This notebook is part of a GitHub repository: https://github.com/pessini/SFI-Grants-and-Awards
MIT Licensed
Author: Leandro Pessini
SFI - Gender differences in research grant applications
¶ This report will provide an overview of gender equality in awards applied by Science Foundation Ireland (SFI) which is the national foundation for investment in scientific and engineering research. The data provided covers a period of time between 2011 and 2018.
The Agreed Programme for Government, published June 2002, provided for establishing SFI as a separate legal entity. In July 2003, SFI was established on a statutory basis under the Industrial Development (Science Foundation Ireland) Act, 2003.
SFI provides awards to support scientists and engineers working in the fields of science and engineering that underpin biotechnology, information and communications technology and sustainable energy and energy-efficient technologies.
The analysis is on gender differences in research grants offered by SFI whether the award was accepted or declined by the applicant.
A core principle of data analysis is understanding your audience before designing your visualization. It is important to match your visualization to your viewer’s information needs.
This ad hoc analysis aims to deliver a presentation to the SFI Executive staff, Director of Science for Society.
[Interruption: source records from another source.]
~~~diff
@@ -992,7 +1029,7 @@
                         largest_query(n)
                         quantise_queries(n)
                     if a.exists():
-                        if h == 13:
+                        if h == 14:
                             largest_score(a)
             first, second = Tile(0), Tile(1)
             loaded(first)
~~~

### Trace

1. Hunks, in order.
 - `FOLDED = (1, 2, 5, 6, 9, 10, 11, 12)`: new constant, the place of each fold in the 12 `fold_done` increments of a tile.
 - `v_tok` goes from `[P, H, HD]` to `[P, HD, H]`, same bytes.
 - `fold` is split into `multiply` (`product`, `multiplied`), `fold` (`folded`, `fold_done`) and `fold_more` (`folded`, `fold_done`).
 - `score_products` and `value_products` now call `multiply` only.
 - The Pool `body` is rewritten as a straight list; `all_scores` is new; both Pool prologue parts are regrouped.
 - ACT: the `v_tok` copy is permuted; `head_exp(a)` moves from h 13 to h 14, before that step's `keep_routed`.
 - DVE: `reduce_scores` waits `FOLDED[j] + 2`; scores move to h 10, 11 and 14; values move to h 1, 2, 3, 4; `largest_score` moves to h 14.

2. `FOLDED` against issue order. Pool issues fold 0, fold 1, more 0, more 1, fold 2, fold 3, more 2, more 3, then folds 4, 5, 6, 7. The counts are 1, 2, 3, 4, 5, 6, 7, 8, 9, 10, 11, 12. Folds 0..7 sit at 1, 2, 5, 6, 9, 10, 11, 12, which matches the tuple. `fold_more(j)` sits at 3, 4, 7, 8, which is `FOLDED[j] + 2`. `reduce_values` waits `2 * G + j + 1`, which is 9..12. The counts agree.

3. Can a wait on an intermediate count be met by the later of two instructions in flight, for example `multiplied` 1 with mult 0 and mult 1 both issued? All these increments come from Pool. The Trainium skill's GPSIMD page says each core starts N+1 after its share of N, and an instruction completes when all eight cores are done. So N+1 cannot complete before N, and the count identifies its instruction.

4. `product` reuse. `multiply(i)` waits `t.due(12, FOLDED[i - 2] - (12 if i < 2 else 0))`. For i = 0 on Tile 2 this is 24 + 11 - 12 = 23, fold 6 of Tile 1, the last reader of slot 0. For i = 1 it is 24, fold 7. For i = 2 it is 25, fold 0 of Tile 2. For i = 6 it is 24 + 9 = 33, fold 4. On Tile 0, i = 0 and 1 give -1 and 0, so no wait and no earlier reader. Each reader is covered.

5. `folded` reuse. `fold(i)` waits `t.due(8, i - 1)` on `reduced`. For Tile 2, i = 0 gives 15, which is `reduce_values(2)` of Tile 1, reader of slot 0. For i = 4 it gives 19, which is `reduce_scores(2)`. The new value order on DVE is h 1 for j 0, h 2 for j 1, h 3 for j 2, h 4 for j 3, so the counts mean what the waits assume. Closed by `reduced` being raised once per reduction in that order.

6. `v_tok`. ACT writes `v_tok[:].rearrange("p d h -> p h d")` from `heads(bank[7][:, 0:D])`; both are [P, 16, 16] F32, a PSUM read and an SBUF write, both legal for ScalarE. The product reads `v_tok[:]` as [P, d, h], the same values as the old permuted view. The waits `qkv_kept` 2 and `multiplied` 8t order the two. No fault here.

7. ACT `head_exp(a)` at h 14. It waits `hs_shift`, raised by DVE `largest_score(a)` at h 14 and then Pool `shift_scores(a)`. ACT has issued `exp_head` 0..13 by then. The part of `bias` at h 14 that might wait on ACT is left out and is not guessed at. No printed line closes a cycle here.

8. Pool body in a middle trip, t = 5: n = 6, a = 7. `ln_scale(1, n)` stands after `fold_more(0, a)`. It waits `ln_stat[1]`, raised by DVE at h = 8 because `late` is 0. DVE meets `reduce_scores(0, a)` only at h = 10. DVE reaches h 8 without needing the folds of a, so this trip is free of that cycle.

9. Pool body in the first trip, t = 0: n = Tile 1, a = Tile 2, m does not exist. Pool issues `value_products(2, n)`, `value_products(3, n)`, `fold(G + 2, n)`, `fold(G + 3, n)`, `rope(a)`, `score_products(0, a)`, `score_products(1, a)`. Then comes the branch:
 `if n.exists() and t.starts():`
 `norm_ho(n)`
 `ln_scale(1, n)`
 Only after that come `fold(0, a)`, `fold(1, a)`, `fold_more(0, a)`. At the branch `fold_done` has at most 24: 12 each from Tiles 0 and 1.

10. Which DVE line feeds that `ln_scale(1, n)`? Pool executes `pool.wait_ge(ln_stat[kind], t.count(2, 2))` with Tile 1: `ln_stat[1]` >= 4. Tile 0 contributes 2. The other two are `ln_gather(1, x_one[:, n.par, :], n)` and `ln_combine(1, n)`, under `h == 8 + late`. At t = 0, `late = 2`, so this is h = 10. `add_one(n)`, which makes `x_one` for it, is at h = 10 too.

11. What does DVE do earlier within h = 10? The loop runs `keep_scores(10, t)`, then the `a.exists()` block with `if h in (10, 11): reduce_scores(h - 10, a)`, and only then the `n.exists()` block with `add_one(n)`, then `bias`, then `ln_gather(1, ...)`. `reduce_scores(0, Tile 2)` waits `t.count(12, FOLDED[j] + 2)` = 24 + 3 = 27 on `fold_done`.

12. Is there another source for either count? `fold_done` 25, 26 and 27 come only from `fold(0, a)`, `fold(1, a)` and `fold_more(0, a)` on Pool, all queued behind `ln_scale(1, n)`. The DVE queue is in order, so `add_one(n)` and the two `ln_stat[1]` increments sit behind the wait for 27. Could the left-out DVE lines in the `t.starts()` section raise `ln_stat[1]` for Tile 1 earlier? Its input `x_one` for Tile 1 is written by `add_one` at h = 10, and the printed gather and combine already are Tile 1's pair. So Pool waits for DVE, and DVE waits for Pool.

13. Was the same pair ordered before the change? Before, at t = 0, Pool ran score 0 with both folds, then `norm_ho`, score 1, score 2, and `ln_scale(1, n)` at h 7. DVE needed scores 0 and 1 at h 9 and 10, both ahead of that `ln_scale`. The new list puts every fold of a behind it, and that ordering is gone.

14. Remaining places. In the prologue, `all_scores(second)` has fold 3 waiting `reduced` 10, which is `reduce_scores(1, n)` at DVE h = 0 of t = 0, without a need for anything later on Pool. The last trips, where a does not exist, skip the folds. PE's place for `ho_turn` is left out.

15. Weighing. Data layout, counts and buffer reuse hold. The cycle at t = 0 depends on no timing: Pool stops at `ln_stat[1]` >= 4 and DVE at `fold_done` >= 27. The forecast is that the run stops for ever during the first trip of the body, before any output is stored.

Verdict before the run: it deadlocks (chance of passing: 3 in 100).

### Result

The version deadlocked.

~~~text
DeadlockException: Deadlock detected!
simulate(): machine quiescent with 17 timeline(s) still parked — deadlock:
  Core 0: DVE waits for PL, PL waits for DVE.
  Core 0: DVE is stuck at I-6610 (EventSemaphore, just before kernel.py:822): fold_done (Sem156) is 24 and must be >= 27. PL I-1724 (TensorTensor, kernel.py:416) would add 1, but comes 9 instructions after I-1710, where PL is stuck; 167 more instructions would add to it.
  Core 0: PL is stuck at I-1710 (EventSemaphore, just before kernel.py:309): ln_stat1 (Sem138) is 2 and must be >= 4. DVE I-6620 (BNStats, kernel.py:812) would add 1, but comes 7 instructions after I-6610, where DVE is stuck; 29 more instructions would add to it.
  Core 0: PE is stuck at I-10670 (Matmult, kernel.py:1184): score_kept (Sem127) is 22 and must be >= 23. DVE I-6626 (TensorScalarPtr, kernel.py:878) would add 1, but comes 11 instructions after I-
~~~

The director has the responsibility for overseeing all Science Foundation Ireland research funding programs and management of funded awards.
The dataset used is SFI Gender Dashboard 2019 and includes SFI research programmes from 2011 that were managed end-to-end in SFI’s Grants and Awards Management System and reflects a binary categorisation of gender, e.g. male or female between 2011 and 2018. For more information, check out the Data Dictionary available.
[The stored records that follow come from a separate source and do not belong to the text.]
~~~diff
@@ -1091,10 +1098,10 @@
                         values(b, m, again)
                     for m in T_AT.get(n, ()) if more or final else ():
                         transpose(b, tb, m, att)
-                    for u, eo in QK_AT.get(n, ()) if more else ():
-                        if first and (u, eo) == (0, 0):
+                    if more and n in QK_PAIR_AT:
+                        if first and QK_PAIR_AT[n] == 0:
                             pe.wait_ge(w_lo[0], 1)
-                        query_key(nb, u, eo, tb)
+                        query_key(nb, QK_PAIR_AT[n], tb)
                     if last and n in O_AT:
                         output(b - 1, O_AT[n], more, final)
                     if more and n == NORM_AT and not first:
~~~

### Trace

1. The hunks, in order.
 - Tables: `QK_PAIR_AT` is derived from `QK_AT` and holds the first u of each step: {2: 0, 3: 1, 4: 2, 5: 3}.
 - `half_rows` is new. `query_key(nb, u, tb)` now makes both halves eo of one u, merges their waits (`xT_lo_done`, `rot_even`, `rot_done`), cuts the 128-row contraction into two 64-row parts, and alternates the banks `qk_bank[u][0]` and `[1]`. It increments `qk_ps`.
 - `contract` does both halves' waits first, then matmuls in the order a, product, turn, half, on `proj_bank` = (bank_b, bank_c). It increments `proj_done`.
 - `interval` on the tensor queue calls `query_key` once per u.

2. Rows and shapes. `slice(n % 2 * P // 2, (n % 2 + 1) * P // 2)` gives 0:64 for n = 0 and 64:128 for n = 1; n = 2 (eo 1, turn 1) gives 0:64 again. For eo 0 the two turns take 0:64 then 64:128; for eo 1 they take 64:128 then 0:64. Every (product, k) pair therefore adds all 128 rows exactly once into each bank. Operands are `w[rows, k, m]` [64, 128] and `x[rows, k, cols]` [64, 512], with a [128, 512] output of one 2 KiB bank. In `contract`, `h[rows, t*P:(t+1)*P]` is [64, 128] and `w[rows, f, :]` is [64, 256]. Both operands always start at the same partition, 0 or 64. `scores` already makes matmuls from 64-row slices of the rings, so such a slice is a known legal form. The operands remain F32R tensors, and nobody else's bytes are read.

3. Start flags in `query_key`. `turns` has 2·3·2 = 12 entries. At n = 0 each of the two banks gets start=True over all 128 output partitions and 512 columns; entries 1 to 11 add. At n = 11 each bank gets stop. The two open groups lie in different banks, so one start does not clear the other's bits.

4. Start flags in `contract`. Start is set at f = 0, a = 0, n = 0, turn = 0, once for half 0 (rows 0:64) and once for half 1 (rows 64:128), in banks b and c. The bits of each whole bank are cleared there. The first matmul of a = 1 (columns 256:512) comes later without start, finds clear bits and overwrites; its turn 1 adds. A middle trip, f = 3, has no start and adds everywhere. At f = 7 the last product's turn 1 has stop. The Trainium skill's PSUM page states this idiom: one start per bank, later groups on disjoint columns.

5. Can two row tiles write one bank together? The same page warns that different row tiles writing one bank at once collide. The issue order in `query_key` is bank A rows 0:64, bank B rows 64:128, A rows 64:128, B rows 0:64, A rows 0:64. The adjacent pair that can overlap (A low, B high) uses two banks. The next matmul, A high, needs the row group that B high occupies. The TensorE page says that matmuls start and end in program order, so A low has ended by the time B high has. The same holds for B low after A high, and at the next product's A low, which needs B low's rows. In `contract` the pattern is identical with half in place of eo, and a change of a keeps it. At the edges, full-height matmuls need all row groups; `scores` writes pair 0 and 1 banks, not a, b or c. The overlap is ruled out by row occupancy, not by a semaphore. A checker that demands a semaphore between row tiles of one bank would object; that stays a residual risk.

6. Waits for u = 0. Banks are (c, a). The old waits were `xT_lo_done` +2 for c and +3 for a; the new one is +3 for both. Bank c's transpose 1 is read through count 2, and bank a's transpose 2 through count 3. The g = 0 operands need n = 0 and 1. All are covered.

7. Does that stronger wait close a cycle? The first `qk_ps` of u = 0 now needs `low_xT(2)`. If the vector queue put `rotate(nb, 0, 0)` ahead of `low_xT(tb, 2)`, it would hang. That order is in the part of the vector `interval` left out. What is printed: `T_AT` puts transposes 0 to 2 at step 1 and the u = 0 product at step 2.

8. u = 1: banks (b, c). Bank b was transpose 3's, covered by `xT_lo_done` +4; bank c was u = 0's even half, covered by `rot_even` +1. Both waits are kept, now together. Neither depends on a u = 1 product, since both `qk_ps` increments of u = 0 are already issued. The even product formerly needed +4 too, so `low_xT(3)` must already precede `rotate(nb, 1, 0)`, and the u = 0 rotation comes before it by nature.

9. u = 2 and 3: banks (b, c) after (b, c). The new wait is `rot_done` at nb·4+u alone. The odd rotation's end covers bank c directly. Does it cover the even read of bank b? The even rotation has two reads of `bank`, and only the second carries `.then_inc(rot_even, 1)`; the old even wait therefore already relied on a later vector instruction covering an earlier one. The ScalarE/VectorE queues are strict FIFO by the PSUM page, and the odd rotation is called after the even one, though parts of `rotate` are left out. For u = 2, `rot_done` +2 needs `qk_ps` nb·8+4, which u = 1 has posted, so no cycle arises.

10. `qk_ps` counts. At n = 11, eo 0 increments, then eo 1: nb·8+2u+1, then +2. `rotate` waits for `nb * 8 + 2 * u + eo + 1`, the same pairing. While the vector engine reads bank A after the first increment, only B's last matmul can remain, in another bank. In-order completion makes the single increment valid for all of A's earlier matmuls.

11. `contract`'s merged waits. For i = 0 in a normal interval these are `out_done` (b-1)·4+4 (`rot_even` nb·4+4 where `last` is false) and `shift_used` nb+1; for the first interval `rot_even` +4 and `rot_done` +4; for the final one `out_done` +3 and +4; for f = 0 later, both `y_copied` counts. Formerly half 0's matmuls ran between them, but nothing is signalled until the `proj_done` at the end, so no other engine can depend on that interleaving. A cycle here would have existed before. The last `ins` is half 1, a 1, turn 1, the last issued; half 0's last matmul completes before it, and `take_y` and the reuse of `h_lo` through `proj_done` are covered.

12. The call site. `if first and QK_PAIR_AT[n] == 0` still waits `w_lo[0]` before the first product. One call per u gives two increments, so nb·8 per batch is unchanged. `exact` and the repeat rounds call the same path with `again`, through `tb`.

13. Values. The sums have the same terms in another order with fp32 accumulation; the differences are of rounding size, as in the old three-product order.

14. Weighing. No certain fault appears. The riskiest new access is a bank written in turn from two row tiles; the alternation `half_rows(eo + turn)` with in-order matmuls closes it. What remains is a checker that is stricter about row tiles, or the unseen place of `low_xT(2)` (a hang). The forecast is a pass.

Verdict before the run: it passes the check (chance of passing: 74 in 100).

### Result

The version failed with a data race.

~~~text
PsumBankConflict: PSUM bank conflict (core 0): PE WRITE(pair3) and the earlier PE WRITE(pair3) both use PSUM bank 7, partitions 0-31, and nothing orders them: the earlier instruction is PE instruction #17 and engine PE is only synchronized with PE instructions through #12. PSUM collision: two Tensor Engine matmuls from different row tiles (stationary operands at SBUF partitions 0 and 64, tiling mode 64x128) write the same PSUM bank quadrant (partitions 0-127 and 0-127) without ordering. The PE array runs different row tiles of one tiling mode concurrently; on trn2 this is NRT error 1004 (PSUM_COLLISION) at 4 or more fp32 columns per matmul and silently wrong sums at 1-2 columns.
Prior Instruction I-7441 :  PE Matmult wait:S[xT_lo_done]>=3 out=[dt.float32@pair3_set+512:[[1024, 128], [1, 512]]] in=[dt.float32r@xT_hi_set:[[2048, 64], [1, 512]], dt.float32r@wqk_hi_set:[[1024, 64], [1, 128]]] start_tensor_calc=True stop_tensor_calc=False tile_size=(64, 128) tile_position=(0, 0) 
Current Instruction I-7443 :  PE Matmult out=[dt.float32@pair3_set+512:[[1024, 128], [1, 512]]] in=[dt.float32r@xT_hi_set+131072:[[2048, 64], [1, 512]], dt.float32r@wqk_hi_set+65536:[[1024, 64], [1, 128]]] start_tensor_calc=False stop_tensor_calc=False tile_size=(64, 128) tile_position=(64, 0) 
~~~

Dataset provided by Ireland's Open Data Portal which helds public data from Irish Public Sectors such as Agriculture, Economy, Housing, Transportation etc.
# Change the default plots size
options(repr.plot.width=15, repr.plot.height=10)
options(warn=-1)
# Suppress summarise info
options(dplyr.summarise.inform = FALSE)
options(dplyr = FALSE)
# Check if the packages that we need are installed
want = c("dplyr", "ggplot2", "ggthemes", "gghighlight",
"grid", "foreign", "scales", "ggpubr", "forcats",
"stringr", "lubridate", "Hmisc", "psych")
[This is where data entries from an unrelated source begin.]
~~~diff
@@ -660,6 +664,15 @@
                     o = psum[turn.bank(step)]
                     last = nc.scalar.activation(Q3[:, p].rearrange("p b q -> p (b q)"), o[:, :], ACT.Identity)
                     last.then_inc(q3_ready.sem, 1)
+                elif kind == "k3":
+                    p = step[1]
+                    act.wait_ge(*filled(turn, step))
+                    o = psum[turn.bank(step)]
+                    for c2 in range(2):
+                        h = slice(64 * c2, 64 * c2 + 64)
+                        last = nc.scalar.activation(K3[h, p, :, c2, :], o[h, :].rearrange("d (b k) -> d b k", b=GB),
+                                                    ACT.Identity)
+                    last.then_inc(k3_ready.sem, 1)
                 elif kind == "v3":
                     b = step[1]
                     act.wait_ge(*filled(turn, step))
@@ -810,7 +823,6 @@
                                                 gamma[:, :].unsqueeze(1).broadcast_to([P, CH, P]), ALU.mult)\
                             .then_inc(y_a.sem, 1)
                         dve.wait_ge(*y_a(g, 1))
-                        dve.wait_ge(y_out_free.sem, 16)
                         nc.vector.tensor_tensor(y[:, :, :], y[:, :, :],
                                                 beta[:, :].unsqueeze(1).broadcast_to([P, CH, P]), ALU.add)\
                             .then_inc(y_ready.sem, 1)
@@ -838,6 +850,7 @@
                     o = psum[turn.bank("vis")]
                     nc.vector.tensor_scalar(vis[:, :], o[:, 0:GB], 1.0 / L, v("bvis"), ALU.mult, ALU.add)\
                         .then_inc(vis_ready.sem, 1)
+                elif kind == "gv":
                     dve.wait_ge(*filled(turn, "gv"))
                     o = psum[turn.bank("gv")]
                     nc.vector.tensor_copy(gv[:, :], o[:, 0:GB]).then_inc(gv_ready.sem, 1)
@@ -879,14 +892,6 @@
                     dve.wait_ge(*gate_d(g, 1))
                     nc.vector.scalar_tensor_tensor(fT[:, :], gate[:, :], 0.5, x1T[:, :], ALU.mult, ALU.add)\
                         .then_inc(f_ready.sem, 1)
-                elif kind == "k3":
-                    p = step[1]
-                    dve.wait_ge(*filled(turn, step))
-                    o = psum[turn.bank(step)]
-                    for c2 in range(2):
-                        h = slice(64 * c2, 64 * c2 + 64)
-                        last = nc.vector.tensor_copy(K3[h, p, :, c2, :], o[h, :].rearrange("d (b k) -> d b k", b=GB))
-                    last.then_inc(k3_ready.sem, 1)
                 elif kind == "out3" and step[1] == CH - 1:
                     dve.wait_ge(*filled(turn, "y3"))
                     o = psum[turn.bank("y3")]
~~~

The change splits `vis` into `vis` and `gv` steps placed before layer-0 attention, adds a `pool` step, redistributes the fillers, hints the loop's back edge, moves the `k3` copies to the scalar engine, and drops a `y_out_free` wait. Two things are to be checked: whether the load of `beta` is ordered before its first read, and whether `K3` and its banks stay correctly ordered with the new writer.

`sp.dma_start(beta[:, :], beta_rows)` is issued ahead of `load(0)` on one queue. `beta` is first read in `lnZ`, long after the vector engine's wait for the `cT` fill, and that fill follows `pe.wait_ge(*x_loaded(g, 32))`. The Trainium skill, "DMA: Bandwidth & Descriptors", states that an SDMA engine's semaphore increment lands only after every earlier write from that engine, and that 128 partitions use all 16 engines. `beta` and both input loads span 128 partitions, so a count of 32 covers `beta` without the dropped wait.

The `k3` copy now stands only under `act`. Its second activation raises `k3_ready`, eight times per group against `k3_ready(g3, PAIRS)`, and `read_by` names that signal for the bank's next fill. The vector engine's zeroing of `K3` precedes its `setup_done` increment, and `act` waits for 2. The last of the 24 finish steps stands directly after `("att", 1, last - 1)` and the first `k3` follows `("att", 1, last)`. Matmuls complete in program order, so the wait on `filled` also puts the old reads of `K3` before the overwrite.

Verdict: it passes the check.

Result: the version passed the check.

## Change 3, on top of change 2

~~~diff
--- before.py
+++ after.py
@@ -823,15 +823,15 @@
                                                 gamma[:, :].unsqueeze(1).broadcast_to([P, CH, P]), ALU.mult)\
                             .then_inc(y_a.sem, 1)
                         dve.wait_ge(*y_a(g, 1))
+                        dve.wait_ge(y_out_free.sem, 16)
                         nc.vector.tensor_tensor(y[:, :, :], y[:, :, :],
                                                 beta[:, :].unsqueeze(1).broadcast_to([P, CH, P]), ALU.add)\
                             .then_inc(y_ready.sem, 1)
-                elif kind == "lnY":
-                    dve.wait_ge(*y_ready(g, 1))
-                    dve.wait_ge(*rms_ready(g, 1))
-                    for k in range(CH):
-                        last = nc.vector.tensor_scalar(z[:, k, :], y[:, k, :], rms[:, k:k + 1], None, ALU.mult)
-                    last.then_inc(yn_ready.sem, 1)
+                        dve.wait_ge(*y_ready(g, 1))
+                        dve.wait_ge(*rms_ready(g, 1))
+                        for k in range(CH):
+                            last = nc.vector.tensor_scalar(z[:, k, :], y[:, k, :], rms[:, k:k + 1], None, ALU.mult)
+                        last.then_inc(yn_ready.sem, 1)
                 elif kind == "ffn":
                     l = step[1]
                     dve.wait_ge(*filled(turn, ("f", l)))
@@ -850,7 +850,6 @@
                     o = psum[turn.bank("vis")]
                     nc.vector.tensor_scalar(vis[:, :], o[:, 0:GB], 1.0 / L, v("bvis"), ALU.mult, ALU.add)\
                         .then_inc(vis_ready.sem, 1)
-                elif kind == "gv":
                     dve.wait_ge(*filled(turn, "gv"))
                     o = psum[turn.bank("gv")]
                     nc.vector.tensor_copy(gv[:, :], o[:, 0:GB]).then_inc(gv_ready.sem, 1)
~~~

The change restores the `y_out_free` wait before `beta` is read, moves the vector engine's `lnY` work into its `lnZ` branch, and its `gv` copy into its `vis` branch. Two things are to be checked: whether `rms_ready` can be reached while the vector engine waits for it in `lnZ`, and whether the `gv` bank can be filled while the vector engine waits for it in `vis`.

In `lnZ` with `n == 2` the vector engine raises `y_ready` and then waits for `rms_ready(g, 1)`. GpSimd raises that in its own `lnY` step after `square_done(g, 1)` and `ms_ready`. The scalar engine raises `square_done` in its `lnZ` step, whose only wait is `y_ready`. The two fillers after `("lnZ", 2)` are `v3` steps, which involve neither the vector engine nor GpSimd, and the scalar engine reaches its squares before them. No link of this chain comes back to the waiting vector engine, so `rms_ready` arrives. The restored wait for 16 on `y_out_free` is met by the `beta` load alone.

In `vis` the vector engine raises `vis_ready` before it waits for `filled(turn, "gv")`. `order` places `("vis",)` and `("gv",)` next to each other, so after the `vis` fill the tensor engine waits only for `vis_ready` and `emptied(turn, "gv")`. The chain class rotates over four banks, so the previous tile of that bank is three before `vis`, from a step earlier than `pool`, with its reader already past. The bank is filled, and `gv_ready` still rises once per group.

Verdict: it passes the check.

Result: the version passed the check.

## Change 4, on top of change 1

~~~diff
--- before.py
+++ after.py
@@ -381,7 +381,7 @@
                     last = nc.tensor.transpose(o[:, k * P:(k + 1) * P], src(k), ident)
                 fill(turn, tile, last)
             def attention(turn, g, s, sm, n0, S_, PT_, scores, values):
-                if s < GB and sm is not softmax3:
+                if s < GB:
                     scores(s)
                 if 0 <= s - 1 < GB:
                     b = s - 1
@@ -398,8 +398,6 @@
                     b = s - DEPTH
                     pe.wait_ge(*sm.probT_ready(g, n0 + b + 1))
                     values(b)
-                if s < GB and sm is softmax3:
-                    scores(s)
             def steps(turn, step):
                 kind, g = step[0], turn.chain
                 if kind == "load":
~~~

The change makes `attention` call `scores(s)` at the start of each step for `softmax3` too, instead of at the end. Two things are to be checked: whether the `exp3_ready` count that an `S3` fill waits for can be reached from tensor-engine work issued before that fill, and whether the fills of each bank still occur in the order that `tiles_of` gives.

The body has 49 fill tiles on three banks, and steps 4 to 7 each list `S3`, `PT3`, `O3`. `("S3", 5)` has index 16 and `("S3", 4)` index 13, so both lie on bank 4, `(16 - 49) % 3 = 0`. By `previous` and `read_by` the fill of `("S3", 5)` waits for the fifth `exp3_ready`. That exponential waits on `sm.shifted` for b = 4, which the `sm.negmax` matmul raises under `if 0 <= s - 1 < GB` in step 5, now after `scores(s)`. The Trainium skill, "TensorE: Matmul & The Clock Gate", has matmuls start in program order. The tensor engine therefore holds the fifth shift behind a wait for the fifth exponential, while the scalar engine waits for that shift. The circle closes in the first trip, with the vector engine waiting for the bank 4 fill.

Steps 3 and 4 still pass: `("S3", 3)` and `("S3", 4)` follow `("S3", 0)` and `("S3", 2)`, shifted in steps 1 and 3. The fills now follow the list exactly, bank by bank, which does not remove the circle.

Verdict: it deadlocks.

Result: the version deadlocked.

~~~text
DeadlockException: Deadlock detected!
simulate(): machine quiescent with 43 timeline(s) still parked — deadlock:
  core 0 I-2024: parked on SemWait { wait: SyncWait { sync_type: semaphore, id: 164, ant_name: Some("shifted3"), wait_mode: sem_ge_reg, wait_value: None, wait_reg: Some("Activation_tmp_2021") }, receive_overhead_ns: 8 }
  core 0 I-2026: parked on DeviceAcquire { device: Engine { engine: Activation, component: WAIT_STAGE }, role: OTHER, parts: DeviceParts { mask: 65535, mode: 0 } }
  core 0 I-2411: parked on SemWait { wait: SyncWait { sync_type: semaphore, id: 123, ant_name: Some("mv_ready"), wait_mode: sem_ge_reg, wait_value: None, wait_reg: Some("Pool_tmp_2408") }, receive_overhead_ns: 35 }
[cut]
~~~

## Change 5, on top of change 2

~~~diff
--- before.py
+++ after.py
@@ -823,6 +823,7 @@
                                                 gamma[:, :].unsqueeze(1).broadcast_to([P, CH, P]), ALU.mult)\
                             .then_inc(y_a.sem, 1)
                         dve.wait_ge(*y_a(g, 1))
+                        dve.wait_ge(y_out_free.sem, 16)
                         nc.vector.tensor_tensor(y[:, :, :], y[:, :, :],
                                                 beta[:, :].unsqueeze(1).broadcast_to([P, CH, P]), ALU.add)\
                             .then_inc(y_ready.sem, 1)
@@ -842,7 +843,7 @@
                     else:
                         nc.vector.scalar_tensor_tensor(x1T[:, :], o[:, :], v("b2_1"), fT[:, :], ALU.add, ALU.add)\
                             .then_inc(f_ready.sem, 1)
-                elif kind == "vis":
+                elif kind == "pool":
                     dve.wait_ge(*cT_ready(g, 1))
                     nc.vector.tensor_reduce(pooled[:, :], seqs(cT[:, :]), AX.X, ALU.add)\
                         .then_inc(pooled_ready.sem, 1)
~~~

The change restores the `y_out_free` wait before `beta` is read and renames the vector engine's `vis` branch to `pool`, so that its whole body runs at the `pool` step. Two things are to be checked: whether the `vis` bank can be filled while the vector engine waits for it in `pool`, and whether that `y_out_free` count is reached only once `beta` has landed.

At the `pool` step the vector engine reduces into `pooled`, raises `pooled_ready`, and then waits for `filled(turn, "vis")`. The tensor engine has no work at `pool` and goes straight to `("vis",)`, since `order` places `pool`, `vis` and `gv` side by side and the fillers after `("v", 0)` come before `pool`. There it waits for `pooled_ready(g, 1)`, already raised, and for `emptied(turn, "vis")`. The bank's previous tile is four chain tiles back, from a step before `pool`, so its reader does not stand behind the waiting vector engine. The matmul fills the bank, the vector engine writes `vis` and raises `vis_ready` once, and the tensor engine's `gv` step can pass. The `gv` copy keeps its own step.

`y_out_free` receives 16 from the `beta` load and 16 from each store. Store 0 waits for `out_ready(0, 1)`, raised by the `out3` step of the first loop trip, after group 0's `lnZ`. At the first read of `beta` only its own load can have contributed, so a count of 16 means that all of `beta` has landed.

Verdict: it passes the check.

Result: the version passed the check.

have = want %in% rownames(installed.packages())
# Install the packages that we miss
if ( any(!have) ) { install.packages( want[!have] ) }
# Load the packages
junk <- lapply(want, library, character.only = T)
# Remove the objects we created
rm(have, want, junk)
sfi.grants.gender <- read.csv('../data/SFIGenderDashboard_TableauPublic_2019.csv')
head(sfi.grants.gender)
sfi.grants.gender2 <- sfi.grants.gender
sfi.grants.gender2$Award.Status <- as.factor(sfi.grants.gender2$Award.Status)
sfi.grants.gender2$Applicant.Gender <- as.factor(sfi.grants.gender2$Applicant.Gender)
sapply(sfi.grants.gender2, function(x) sum(is.na(x)))
# There are 59 NA records for Amount Requested
sfi.grants.gender2 %>% filter(is.na(Amount.Requested)) %>% group_by(Applicant.Gender) %>% summarise(n = n())
# Cleaning NA values for Amount Requested because the analysis will use this variable
sfi.grants.gender2 <- sfi.grants.gender2 %>% filter(!is.na(Amount.Requested))
sapply(sfi.grants.gender2, function(x) sum(is.na(x)))
Hmisc::describe(sfi.grants.gender2)
# By Gender
describeBy(sfi.grants.gender[,c("Amount.Requested", "Amount.funded")], sfi.grants.gender$Applicant.Gender)
As expected the number of Male Applicants is way higher than Female ones.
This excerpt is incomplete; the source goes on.